Beyond this, if you are working on heart rate training or plan to track your event on a watch or GPS device (which of course we at Personal Wellness tracking are fans of since the data is so useful), then it’s good to monitor your heart rate during the transitions to see if there are surprise spikes that may zap too much energy. Be sure that wiggling out of your wetsuit isn’t the most strenuous thing you do in the day or risk being in for a crash. The last part of the transition to consider is nutrition, so look to simulate the feeding aspects of a race with a good Brick workout.

Start –  This is the area that seems to be most critical in a brick workout. How are you going to work out the kinks of transition and find a way to settle into a pace quickly. For shorter distance sprint races getting into a groove quickly can be huge. In a swim to bike brick workout this includes how to mount a bike and start pedaling.

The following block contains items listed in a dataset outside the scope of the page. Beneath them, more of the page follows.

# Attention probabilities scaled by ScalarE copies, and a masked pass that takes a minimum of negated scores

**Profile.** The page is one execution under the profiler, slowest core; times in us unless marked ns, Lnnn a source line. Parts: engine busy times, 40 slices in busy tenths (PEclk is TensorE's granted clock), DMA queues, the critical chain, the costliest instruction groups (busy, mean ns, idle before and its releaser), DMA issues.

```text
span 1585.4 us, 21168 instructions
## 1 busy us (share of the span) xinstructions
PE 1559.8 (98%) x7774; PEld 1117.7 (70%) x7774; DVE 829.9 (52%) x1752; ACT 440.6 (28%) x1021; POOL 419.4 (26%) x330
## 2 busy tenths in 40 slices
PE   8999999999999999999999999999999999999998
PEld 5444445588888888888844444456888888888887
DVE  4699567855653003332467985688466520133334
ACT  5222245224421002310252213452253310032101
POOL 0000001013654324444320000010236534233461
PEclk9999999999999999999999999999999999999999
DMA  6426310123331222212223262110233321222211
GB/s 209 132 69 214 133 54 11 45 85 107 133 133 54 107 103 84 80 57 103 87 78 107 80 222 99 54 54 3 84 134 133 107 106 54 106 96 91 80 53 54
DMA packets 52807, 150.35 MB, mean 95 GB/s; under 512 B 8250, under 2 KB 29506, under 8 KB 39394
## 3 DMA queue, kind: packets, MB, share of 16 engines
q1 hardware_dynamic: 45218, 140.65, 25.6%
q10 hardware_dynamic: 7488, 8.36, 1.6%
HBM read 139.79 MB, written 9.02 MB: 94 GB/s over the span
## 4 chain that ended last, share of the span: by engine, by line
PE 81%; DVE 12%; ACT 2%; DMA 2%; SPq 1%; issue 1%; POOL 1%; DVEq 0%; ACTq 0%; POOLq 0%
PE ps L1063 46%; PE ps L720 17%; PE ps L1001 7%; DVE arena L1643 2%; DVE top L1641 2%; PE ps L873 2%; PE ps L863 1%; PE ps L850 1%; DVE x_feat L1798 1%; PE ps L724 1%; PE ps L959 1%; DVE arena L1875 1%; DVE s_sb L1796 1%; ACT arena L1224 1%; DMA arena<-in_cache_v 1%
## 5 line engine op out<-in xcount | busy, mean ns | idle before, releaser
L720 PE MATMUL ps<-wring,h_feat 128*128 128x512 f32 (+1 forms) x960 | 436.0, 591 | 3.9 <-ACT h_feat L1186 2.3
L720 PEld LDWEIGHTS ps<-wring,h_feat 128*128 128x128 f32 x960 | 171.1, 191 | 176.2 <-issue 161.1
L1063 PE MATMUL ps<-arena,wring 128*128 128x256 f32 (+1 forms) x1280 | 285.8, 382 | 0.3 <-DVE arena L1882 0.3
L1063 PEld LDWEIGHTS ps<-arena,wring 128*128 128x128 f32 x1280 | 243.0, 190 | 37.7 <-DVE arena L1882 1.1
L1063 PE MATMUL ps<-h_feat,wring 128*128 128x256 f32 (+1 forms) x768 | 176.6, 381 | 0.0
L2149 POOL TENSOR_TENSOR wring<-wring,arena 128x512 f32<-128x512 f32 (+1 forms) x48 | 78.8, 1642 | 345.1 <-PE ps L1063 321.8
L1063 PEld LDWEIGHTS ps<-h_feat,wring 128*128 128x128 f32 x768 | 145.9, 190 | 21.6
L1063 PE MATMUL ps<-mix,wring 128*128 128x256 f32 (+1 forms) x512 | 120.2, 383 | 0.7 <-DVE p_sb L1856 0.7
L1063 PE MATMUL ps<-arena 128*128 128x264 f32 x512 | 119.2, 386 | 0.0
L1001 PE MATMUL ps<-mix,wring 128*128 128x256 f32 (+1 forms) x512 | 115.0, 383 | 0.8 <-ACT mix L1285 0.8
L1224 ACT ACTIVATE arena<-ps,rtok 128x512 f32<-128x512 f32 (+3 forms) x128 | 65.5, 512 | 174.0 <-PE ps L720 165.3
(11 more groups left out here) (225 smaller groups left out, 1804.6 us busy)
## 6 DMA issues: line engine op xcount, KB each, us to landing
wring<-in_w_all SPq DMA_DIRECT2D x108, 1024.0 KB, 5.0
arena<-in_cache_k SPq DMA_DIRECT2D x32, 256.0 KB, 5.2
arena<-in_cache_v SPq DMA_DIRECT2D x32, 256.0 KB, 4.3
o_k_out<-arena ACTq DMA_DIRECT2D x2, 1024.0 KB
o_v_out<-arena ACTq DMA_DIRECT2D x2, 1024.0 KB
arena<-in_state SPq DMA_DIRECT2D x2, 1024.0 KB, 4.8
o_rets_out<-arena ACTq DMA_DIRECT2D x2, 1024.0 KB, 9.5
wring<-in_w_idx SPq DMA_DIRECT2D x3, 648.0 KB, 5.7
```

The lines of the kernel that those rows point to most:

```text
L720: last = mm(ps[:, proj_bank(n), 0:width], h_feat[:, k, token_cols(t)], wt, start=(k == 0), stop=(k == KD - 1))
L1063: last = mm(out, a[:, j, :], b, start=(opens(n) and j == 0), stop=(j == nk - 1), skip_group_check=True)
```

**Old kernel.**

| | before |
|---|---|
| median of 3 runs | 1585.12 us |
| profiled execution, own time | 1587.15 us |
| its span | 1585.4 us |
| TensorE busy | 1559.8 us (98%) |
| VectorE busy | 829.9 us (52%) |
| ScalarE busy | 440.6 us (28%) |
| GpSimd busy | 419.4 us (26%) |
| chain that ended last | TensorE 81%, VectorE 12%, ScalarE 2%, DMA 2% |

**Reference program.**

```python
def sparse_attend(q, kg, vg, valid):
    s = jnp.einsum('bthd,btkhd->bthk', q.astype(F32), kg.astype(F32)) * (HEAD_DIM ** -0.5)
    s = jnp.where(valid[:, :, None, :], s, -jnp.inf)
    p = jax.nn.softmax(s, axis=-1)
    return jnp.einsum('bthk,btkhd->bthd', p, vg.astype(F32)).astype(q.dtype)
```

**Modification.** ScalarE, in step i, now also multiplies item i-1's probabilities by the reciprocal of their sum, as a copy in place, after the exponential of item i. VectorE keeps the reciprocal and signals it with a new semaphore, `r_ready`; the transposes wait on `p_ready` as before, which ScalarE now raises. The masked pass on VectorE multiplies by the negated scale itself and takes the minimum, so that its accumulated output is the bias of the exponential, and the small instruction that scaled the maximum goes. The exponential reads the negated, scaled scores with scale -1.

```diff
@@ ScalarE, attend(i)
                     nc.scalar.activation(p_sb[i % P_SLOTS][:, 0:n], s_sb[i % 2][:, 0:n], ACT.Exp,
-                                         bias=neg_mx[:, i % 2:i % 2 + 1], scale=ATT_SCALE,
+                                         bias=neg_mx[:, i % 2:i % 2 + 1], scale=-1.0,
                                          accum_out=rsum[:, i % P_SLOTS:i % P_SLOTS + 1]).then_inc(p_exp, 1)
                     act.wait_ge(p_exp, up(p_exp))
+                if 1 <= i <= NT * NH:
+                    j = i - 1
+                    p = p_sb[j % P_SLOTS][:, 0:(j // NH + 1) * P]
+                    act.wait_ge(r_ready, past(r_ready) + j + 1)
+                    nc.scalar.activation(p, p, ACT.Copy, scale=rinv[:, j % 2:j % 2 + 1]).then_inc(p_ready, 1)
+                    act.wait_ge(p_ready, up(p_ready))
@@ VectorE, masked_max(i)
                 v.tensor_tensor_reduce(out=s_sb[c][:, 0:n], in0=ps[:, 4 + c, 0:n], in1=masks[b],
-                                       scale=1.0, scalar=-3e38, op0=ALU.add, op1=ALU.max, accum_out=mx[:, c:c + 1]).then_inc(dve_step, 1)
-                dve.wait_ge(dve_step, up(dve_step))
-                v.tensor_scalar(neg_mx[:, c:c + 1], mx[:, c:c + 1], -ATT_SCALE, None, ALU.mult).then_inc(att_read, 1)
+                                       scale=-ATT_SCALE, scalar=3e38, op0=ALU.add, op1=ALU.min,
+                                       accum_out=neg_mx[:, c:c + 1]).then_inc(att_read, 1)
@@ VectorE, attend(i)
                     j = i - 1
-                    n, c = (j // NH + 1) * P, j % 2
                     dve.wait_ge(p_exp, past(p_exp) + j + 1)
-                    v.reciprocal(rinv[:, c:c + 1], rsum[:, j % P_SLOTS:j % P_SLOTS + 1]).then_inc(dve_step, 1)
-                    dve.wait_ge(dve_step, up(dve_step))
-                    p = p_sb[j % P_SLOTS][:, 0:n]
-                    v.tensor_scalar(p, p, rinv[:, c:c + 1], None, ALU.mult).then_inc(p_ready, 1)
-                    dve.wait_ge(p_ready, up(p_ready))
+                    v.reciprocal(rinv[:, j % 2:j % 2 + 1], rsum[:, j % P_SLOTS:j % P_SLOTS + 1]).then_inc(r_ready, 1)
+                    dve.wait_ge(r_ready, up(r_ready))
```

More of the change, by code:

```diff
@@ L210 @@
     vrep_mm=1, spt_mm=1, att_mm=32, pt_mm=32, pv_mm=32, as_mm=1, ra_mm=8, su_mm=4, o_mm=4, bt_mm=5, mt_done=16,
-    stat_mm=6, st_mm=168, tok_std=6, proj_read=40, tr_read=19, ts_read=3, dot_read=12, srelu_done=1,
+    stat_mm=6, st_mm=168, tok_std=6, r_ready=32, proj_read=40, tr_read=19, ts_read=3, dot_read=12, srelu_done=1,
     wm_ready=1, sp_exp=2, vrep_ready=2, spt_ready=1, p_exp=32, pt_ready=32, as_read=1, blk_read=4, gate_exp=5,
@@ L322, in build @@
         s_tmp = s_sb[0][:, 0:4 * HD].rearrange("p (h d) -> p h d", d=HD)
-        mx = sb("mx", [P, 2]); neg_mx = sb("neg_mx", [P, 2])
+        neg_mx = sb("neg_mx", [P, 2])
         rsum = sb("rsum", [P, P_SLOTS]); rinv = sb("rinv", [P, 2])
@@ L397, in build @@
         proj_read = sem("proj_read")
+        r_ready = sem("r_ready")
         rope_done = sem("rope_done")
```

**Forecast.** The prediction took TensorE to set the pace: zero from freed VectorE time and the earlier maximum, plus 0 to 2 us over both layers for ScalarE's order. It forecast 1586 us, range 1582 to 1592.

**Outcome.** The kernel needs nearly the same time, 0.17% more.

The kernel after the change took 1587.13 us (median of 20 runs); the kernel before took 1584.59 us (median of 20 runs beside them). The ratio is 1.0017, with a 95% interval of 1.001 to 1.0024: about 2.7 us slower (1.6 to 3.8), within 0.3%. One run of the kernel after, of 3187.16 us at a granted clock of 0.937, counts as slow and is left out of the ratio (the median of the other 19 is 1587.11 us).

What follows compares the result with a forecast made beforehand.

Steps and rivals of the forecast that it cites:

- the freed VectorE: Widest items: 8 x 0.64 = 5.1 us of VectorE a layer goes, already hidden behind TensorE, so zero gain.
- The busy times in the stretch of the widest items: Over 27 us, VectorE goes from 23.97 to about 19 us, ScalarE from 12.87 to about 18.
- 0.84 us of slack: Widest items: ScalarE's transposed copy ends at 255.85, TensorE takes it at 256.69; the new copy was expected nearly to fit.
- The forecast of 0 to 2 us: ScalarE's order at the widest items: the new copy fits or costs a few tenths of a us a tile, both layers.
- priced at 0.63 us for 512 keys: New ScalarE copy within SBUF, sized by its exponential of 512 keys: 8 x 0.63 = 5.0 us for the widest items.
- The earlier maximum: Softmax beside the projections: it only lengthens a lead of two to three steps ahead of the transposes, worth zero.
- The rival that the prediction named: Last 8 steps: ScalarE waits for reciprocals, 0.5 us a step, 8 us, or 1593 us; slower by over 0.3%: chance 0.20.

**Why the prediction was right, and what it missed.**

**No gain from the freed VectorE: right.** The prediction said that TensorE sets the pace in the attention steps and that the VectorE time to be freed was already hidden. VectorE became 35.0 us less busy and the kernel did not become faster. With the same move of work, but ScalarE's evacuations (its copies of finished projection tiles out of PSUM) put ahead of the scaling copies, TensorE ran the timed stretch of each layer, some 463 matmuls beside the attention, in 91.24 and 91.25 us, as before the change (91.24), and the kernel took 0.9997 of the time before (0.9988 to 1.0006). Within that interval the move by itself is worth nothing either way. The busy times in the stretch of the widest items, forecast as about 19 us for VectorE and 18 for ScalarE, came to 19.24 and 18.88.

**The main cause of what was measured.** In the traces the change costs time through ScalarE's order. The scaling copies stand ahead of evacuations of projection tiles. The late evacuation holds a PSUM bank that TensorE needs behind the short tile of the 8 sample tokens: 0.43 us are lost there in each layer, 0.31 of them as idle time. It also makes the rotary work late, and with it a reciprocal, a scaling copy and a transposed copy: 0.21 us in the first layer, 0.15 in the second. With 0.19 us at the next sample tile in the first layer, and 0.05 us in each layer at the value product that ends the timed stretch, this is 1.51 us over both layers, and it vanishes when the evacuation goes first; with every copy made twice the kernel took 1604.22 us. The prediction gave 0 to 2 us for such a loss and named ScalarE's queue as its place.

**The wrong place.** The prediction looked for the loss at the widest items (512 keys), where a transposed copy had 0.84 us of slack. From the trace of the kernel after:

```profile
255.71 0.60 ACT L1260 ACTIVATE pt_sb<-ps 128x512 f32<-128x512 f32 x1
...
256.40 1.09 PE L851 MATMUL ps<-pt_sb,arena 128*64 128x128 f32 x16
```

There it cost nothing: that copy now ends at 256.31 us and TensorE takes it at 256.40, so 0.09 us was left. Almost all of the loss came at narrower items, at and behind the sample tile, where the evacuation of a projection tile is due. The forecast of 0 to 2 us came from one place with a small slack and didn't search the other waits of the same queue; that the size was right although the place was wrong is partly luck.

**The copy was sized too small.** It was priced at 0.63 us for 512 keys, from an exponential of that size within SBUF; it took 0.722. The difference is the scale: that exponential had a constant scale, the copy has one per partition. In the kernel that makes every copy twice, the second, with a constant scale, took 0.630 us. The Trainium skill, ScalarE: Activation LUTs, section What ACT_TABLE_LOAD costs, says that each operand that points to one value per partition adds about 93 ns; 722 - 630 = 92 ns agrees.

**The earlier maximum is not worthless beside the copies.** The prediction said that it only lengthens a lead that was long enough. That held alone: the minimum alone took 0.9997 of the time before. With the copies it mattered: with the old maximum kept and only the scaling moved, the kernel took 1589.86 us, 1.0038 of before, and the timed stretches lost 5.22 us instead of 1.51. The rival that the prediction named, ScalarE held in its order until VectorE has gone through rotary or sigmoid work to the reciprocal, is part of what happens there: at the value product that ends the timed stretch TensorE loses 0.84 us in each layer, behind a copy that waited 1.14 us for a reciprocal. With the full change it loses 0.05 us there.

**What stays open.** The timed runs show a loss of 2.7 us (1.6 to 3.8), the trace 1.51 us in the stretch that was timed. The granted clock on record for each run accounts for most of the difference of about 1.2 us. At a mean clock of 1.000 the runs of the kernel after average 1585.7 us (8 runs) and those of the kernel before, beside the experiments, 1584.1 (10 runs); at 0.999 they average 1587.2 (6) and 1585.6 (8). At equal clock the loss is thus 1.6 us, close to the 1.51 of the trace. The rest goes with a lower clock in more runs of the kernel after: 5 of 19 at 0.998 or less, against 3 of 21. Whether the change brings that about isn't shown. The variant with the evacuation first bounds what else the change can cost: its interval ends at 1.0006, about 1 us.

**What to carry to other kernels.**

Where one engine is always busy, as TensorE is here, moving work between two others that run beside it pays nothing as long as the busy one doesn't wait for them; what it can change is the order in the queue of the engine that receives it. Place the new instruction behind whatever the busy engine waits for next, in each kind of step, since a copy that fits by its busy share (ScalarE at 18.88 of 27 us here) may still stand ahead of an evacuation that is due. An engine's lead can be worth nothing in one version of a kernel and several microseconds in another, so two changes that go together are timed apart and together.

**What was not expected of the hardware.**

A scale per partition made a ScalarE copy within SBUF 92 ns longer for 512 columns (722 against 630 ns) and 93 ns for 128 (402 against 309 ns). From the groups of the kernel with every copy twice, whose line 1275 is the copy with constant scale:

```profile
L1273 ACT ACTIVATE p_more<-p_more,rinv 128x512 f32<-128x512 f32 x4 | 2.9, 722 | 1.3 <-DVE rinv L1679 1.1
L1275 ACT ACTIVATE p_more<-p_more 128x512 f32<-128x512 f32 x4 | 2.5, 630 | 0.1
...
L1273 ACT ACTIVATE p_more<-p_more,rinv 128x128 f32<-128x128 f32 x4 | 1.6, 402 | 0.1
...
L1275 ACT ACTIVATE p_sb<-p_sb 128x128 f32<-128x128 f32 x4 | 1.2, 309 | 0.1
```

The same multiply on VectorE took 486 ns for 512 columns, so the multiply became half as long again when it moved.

One popular race we have done in the past starts with a steep uphill right as the bike mount portion starts, it’s not uncommon to see someone fall over trying to clip in on wobbly legs since the power required to even stay upright is much more than their standard bike start. For bike to run brick transitions, the goal is how to shake the feeling of still pedaling which can cause it to feel like you are slamming your feet into the ground.

On longer event one thing to consider is how easy you can take this out. For an Ironman or 140.6 distance, adding an extra minute to the first mile of the marathon may be the right way to keep the heart rate low while working into a groove. Again here monitoring metrics can be insightful, look for how you react to running off the bike and if it causes any unexpected spikes compared to just starting a run. The trauma of going from pedal to running can be worked out quickly, but if it causes an energy spike it may be the first dip into a tank that is nearing empty.

Are Brick Workouts Necessary When Training For a Triathlon?

With top end athletes is it important to replicate the experience of racing so that everything can be optimized. But brick workouts for beginners can sometimes take away from the primary objectives of training. If you have the choice to do a better, longer workout on a regular basis OR to do a shorter effort workout that winds up doing two disciplines that right decision is not always easy. For many, having two training sessions in a day (say a bike in the morning and swim in the evening) may be more practical to balance time. In these scenarios, often having a larger training load will be more effective in preparing for an event.

Where brick workouts are useful are often in the mental aspect of preparing. Going into an event already will have questions, and if you just got done building a bike and are scrambling to get setup for the first time in a new transition area there are benefits to being able to visualize how you will go through that transition during an event.

Staying in control during transitions will have an impact on overall time. But preparing with a brick session may reveal that some small time optimizations backfire later in the race. Maybe you want to have shoes pre-clipped into pedals for a bike and plan to ride barefoot, but if you try this in a workout and wind up with crazy blisters (because all other rides are done with socks) then think hard before trying it out in the race.

Are Brick workouts necessary? A short answer is NO. They are not, but done correctly they can add a fun new challenge to a training calendar. Now go out there and enjoy!